## [Brief]
If a line in the records below contains "most", copy that line.

Excerpts from a dataset:
◆ ◆ ◆

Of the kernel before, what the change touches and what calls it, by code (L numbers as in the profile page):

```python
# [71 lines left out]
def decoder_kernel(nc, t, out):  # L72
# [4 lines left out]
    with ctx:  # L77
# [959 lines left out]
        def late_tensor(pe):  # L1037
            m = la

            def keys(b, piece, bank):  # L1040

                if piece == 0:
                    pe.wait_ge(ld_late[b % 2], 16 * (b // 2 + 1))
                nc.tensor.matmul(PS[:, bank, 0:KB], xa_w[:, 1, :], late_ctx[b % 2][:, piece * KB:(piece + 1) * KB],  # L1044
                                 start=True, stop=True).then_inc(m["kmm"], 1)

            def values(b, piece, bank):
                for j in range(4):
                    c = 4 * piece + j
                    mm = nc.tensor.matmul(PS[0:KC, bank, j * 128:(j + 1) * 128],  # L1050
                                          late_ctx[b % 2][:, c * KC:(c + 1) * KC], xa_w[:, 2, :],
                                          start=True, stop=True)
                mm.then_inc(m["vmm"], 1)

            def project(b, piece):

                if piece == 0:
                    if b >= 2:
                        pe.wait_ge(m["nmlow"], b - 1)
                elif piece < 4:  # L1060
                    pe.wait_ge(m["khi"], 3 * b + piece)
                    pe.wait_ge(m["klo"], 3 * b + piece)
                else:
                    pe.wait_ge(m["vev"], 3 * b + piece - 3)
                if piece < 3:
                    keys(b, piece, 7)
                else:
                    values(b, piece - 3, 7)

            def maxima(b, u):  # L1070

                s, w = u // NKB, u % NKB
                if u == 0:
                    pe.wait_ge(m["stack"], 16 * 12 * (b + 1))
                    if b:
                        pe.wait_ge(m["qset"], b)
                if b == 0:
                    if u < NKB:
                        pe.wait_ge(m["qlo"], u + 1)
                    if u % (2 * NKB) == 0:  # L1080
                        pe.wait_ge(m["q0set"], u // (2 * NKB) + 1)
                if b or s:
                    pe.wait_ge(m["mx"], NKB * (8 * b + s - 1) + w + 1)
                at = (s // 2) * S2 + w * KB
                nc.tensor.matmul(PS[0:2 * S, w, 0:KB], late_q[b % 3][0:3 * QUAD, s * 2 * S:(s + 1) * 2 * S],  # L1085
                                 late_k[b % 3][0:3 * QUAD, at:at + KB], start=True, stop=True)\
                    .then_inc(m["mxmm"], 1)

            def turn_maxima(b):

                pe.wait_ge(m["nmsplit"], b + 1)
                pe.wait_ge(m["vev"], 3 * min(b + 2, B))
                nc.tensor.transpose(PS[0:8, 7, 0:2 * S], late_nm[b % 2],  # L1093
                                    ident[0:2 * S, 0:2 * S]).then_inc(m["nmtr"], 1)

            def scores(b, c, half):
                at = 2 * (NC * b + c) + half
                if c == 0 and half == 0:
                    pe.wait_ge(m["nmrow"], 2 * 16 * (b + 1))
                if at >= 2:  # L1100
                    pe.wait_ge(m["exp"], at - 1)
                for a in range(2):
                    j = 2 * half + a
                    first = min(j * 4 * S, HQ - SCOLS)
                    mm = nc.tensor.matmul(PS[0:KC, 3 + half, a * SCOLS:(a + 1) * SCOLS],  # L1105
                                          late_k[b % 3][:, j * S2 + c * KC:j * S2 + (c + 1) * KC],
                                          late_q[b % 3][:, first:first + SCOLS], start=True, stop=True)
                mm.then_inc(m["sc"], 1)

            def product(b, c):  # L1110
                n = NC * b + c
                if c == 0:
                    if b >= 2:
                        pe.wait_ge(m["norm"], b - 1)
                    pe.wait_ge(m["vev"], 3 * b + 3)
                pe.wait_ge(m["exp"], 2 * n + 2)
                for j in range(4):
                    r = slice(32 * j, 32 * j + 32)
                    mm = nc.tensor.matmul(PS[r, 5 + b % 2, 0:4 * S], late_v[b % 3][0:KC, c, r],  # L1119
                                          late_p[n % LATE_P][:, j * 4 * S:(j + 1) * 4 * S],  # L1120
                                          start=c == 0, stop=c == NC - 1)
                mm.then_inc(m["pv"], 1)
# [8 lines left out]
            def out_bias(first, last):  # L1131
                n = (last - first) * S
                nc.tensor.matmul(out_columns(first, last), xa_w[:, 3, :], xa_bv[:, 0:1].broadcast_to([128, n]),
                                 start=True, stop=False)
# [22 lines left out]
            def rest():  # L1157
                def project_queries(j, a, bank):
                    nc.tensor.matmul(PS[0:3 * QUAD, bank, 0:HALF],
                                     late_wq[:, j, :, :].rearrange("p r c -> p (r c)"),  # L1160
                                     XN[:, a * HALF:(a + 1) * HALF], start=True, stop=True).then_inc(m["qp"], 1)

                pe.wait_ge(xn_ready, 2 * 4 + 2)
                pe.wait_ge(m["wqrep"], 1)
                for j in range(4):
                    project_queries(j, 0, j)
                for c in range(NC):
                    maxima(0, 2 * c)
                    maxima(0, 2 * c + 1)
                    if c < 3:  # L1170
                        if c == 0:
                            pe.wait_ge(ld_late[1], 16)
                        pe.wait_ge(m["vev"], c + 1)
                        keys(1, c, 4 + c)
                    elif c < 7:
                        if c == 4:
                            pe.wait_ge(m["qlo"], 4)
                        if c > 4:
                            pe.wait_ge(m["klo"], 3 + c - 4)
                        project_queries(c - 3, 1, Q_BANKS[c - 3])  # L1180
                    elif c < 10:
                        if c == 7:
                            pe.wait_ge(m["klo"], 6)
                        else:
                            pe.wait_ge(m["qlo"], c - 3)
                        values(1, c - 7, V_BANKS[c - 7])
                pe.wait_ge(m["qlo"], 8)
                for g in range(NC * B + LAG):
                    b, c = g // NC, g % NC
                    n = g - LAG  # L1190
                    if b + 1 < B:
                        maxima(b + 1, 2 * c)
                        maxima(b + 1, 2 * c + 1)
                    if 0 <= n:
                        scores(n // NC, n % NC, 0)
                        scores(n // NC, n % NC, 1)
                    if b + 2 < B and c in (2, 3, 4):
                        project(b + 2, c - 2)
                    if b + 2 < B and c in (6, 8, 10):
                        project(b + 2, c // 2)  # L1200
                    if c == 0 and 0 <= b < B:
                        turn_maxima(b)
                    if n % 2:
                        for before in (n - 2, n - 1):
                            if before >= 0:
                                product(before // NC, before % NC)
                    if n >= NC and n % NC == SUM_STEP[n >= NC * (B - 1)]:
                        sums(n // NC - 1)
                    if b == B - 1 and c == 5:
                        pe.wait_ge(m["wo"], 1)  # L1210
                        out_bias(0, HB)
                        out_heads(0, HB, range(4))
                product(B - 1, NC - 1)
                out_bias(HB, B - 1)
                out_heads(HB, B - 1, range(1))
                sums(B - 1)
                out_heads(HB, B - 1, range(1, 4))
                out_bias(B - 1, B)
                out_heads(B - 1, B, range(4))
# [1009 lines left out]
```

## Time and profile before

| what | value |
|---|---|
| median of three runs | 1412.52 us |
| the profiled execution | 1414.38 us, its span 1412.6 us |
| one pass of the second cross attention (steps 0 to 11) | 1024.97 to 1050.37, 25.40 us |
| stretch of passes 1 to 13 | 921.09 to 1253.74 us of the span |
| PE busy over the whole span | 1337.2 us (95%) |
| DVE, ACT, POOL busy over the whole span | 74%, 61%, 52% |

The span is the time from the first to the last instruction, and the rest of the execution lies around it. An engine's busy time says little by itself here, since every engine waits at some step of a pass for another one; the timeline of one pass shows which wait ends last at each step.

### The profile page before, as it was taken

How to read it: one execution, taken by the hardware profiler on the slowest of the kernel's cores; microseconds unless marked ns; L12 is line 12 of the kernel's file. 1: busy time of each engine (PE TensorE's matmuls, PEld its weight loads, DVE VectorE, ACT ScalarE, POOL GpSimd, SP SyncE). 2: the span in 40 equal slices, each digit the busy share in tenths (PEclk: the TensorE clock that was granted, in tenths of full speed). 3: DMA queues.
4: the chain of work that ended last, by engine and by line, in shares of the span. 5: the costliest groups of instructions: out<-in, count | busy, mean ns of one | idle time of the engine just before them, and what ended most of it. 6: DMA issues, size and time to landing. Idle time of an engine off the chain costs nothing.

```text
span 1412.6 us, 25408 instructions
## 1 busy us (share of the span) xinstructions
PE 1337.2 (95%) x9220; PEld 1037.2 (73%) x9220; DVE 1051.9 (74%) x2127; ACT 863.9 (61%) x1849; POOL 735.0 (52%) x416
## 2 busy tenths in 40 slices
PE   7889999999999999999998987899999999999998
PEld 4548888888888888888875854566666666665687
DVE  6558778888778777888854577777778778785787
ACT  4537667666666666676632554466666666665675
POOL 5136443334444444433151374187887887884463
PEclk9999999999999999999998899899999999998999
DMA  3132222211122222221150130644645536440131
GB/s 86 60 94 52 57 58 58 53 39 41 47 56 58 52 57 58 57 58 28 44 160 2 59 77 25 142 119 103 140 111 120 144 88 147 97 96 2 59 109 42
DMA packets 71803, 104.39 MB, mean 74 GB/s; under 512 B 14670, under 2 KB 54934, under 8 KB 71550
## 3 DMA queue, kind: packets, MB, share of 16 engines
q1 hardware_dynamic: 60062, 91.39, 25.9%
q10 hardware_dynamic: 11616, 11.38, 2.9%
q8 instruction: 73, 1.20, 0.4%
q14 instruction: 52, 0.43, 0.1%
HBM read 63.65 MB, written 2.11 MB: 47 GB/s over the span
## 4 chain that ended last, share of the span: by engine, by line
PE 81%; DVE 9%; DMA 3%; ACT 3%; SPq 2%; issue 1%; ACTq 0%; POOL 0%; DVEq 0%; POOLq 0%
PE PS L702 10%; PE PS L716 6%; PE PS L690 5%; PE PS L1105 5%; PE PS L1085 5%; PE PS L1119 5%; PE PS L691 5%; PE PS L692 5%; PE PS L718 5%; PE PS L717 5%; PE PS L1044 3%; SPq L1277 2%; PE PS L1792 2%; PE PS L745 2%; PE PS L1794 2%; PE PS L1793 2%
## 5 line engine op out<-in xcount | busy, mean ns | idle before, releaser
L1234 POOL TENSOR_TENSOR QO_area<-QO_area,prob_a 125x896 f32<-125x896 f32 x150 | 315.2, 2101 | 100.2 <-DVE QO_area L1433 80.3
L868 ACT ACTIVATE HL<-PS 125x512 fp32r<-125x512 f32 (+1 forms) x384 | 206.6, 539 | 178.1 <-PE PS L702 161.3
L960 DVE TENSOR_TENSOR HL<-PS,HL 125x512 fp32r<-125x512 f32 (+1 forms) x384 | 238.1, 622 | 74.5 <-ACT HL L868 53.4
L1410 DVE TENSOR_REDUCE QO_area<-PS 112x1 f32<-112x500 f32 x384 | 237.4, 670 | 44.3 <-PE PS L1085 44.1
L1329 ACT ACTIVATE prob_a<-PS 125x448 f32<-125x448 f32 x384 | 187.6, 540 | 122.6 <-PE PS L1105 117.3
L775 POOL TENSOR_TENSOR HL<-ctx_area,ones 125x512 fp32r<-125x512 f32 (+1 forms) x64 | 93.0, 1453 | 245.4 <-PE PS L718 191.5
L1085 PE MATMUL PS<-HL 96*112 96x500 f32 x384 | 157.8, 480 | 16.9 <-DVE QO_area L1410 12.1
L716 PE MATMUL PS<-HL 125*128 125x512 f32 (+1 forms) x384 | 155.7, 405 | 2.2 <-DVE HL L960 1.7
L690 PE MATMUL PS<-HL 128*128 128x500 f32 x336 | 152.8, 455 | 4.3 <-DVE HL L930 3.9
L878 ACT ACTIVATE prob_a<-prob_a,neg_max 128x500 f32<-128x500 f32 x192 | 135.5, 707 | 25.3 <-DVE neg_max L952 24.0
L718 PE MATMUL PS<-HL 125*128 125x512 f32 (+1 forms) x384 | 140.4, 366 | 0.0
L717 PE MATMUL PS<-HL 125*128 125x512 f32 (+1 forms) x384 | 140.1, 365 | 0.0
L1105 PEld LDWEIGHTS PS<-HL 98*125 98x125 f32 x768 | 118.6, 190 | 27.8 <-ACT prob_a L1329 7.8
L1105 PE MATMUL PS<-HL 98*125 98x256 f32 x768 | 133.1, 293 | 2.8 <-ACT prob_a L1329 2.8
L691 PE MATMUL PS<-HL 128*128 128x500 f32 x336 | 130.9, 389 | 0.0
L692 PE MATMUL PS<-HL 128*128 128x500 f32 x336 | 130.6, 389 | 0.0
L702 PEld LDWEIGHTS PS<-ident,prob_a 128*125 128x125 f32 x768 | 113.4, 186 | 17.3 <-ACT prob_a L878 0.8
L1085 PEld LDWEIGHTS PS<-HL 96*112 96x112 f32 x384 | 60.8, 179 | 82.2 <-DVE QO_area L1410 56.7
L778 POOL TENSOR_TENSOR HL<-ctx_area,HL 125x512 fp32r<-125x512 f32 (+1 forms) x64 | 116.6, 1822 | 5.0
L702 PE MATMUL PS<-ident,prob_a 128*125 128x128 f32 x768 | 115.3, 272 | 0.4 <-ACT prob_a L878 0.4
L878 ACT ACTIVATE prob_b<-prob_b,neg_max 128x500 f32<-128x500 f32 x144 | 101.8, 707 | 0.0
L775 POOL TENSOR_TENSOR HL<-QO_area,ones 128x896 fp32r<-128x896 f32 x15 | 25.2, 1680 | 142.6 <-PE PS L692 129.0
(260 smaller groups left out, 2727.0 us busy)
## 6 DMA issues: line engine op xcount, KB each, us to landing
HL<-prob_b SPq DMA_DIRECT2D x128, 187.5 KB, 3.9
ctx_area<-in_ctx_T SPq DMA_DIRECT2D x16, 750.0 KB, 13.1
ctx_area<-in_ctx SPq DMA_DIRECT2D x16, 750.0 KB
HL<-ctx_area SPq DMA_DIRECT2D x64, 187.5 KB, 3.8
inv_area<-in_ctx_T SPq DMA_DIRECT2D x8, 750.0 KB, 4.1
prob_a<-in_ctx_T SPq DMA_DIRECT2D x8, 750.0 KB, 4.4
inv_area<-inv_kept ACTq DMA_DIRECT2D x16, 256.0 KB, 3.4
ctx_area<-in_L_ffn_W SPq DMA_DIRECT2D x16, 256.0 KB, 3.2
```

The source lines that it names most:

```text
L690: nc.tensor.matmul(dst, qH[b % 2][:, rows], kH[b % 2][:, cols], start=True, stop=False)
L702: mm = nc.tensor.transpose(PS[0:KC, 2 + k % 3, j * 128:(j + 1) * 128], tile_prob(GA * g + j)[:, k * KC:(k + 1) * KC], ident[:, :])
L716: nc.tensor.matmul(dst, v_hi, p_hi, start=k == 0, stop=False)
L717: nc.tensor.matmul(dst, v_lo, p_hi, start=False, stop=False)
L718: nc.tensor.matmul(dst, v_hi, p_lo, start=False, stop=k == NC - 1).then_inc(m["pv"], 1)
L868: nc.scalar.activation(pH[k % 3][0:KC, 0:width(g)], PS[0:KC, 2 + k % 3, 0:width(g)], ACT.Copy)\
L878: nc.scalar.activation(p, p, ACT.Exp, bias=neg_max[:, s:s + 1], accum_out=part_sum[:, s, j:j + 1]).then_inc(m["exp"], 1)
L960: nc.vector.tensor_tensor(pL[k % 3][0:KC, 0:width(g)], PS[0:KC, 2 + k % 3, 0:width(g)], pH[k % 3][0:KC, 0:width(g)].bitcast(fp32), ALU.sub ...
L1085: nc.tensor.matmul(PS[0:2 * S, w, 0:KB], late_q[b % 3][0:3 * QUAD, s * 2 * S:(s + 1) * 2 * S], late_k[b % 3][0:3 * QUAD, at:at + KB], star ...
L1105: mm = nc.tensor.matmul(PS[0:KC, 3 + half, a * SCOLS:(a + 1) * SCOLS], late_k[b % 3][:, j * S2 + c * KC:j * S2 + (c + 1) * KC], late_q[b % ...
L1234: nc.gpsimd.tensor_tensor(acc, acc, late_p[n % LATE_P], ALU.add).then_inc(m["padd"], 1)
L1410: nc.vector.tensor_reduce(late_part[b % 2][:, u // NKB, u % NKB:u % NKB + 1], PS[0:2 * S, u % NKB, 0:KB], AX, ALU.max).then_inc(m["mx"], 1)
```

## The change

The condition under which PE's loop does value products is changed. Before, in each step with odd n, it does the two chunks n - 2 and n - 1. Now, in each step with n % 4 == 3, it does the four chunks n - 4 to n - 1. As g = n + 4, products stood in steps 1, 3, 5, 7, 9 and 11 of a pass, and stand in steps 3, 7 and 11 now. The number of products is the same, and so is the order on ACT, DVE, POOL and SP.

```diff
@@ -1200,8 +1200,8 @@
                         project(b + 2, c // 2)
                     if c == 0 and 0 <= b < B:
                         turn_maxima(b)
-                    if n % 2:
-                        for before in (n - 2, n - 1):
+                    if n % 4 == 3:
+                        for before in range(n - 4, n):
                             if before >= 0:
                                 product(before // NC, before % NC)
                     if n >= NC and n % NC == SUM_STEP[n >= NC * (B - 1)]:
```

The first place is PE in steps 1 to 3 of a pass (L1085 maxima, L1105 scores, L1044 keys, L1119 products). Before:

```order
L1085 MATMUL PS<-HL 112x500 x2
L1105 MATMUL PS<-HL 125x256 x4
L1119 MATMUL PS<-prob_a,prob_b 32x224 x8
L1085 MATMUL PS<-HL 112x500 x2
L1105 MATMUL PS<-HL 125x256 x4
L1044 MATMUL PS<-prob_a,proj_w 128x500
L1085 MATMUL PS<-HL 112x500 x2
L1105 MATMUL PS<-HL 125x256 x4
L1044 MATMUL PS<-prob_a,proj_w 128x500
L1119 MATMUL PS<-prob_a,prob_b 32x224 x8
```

◆ ◆ ◆

## [Result]
4: the chain of work that ended last, by engine and by line, in shares of the span. 5: the costliest groups of instructions: out<-in, count | busy, mean ns of one | idle time of the engine just before them, and what ended most of it. 6: DMA issues, size and time to landing. Idle time of an engine off the chain costs nothing.
The source lines that it names most:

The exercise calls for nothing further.